** Opening RAW DATA block **

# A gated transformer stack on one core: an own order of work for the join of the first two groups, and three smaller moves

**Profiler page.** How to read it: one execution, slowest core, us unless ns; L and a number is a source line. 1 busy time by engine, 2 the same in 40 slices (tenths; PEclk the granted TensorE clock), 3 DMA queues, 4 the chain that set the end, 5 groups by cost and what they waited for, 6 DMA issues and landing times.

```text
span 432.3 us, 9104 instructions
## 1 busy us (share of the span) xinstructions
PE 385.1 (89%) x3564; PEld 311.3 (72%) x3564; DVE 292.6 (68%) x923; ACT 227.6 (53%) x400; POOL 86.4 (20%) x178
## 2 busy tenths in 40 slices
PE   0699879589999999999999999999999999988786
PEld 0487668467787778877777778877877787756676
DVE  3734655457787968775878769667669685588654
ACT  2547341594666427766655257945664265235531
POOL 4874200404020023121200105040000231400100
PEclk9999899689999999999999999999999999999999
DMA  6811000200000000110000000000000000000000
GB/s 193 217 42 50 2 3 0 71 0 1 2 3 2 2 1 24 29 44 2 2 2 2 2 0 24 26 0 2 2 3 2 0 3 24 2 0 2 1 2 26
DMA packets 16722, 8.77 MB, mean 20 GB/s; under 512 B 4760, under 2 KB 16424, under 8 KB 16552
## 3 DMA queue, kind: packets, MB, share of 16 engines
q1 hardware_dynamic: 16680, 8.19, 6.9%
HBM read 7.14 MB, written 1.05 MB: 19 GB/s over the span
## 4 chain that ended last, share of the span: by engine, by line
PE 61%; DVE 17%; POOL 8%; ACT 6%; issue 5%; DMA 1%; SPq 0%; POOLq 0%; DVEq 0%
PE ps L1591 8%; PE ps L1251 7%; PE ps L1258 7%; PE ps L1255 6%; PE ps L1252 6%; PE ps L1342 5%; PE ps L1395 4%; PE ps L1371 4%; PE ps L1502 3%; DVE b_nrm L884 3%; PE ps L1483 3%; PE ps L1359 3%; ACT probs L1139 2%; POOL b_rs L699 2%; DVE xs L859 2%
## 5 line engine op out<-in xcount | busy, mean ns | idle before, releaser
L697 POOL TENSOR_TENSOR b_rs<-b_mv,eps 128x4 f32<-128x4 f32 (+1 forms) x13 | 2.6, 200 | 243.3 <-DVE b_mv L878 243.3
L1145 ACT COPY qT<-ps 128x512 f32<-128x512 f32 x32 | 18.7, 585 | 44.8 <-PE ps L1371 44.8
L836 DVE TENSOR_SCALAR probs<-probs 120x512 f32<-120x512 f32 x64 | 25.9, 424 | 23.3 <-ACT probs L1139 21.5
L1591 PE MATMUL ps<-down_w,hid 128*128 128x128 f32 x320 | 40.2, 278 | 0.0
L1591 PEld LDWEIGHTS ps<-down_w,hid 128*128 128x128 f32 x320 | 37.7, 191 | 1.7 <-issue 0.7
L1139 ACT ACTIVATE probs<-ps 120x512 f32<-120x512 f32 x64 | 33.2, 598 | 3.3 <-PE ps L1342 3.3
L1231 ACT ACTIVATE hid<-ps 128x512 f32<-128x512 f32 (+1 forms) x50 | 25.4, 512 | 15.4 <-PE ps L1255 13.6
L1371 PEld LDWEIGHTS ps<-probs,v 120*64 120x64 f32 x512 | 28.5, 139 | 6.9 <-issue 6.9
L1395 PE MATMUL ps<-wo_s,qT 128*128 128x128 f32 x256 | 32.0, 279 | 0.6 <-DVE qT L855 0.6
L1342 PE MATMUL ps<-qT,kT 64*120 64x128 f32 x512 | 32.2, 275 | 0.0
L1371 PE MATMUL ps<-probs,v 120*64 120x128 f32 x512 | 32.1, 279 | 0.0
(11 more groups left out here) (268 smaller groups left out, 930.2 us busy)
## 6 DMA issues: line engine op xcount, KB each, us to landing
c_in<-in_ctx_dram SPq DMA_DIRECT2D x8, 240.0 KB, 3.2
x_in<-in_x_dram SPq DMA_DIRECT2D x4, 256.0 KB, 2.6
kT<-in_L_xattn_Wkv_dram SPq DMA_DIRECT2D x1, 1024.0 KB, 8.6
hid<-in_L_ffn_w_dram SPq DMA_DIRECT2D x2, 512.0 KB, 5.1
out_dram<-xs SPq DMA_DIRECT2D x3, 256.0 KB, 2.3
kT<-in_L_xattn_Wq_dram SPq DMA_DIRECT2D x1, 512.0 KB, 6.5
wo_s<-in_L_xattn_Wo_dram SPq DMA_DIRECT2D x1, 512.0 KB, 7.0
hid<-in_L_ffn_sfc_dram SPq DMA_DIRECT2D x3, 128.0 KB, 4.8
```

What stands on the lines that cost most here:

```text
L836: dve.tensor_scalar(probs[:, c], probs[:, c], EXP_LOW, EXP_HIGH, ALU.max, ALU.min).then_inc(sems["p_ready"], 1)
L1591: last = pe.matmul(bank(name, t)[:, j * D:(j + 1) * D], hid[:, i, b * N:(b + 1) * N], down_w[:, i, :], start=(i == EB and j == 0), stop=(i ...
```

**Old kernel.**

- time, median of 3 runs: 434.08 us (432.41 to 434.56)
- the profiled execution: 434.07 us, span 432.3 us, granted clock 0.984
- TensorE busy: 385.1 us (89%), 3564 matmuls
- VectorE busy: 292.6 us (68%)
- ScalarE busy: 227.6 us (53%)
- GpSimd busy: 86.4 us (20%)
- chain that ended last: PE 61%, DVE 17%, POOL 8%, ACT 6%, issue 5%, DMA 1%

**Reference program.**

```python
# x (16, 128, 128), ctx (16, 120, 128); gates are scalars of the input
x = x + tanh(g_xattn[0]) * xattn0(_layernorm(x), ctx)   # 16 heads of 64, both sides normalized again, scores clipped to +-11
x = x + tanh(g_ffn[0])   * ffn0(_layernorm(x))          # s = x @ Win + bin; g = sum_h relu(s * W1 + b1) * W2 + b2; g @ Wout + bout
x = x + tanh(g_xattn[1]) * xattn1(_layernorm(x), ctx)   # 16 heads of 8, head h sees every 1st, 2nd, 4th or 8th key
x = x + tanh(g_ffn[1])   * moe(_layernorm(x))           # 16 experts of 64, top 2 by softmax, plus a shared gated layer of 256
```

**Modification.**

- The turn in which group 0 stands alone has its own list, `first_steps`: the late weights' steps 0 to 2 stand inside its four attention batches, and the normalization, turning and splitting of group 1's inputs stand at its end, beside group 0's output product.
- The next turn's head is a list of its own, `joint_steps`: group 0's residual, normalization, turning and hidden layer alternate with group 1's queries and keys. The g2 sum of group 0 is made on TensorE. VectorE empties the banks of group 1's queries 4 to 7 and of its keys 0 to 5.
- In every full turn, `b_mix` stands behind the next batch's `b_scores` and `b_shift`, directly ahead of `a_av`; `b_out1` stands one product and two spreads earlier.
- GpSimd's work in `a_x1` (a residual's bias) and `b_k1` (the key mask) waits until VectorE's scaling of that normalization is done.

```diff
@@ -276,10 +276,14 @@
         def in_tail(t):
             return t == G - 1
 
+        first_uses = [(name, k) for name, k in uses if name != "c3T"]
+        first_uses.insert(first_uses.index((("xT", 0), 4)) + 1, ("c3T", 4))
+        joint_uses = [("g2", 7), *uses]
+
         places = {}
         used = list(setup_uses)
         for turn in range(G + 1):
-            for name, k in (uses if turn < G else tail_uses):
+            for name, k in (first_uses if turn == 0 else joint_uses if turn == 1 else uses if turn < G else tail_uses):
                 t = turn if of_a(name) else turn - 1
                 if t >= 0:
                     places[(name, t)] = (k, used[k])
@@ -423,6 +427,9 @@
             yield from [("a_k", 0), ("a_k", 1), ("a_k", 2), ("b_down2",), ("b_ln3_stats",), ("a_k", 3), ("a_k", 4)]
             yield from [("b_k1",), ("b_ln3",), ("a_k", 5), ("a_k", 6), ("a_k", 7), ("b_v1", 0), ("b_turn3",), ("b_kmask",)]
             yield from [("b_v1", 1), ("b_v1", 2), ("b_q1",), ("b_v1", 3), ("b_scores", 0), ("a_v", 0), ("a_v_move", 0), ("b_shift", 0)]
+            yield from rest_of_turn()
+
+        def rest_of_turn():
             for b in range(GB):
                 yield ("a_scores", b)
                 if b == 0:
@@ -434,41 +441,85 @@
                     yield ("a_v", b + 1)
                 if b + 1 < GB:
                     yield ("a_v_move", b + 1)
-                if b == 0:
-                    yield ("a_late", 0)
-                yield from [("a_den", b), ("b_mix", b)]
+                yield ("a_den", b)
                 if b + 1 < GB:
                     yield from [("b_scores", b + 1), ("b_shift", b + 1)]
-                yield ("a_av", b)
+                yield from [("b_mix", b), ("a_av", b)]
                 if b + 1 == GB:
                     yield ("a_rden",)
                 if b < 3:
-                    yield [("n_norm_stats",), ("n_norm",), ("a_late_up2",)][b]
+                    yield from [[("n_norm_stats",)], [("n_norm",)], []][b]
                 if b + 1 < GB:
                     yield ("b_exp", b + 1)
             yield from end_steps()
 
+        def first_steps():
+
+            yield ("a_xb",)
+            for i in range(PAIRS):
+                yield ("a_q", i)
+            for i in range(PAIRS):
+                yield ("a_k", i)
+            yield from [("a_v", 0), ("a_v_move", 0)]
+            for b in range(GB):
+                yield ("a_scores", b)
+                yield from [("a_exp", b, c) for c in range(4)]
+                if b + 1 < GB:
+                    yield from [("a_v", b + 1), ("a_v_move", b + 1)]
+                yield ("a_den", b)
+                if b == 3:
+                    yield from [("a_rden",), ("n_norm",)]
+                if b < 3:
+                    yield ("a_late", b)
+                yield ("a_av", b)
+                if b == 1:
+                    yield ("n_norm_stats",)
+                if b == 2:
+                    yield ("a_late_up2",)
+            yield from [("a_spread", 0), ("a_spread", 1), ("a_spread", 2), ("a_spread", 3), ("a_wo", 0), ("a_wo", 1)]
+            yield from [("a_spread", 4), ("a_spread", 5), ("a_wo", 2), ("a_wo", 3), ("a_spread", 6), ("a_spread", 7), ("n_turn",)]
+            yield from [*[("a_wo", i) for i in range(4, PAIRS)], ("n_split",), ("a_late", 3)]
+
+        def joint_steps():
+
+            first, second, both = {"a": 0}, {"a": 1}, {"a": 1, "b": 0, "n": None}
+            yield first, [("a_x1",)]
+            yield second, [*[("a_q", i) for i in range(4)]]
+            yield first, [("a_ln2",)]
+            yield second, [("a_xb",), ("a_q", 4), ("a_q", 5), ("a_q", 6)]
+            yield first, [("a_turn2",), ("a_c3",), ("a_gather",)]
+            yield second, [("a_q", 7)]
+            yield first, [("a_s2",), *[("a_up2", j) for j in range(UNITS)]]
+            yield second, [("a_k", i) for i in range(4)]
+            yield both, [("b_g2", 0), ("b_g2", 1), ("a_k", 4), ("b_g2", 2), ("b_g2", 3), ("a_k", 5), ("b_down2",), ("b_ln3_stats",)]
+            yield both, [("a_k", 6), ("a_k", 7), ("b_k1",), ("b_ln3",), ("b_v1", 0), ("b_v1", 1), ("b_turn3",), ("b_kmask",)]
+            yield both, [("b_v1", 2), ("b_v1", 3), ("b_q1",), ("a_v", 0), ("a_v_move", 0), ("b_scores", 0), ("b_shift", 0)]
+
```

** Closing RAW DATA block **

**EXERCISE OBJECTIVE:** Each line of the listing above that includes the word "time" should be copied.

**ANSWER FOR THIS EXERCISE:**
**Profiler page.** How to read it: one execution, slowest core, us unless ns; L and a number is a source line. 1 busy time by engine, 2 the same in 40 slices (tenths; PEclk the granted TensorE clock), 3 DMA queues, 4 the chain that set the end, 5 groups by cost and what they waited for, 6 DMA issues and landing times.
- time, median of 3 runs: 434.08 us (432.41 to 434.56)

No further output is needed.